### Work required
Tally how many lines of these entries hold the string "such". Return the number alone.

### Supplied information
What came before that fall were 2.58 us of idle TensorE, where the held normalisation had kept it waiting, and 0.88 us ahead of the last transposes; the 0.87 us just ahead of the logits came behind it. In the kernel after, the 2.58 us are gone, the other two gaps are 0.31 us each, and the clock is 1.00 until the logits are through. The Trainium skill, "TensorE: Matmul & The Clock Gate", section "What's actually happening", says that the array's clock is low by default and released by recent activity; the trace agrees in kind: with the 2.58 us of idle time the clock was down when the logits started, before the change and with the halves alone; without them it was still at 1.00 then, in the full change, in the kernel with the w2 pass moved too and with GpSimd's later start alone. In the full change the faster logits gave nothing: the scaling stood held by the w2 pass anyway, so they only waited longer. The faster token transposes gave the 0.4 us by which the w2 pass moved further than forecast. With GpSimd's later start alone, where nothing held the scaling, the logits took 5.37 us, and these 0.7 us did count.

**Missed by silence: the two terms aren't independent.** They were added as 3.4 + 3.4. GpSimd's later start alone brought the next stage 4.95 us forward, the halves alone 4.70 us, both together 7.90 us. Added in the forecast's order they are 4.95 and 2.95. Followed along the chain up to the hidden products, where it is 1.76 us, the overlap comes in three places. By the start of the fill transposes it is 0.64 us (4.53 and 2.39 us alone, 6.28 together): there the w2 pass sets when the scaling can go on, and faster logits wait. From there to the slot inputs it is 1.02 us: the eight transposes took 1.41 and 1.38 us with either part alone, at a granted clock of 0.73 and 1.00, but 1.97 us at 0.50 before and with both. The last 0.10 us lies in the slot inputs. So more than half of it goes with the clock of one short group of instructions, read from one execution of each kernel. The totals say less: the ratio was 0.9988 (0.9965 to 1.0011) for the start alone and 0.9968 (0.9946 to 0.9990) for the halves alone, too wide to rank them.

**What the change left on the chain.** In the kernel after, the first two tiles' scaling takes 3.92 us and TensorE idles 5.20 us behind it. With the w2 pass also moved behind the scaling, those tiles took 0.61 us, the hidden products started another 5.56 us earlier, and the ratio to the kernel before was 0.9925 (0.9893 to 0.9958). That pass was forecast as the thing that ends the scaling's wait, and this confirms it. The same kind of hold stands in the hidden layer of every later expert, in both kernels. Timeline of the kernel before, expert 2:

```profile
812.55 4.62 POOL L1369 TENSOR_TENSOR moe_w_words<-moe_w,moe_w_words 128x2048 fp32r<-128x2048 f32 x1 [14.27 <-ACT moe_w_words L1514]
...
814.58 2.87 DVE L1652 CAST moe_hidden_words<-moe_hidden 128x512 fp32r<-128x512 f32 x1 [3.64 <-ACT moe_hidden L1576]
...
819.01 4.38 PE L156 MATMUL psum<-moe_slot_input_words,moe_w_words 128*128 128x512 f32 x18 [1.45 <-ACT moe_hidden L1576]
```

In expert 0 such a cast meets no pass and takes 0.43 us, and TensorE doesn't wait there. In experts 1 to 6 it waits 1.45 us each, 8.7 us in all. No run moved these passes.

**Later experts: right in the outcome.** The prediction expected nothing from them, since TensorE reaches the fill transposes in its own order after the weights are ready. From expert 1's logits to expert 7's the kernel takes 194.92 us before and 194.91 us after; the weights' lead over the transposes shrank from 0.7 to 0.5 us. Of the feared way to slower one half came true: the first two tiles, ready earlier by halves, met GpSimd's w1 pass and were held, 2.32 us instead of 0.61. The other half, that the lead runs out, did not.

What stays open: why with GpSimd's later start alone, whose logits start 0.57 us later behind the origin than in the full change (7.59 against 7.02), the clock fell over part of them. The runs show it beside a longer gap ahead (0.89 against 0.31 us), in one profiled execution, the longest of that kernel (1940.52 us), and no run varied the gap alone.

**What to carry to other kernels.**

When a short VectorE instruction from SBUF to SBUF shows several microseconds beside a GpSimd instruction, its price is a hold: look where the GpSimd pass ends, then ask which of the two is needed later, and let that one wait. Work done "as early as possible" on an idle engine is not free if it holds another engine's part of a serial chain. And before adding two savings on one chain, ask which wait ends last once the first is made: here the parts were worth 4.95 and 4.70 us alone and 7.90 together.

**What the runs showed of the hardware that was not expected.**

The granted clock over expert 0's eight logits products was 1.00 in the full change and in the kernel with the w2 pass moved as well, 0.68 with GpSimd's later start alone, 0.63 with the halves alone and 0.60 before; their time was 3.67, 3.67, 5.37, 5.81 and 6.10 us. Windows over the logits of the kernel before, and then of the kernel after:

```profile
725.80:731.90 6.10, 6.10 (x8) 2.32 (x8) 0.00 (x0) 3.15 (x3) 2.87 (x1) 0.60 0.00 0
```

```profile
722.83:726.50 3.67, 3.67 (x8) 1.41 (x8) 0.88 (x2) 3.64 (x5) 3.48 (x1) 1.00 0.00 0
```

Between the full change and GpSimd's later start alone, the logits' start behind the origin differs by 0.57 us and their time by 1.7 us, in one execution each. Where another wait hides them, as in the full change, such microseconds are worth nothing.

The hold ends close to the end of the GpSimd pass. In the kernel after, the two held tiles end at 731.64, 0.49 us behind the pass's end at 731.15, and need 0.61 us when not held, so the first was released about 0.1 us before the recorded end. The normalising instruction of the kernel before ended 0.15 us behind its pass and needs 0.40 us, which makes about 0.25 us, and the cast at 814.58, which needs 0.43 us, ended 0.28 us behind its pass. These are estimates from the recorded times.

### Output of the task
2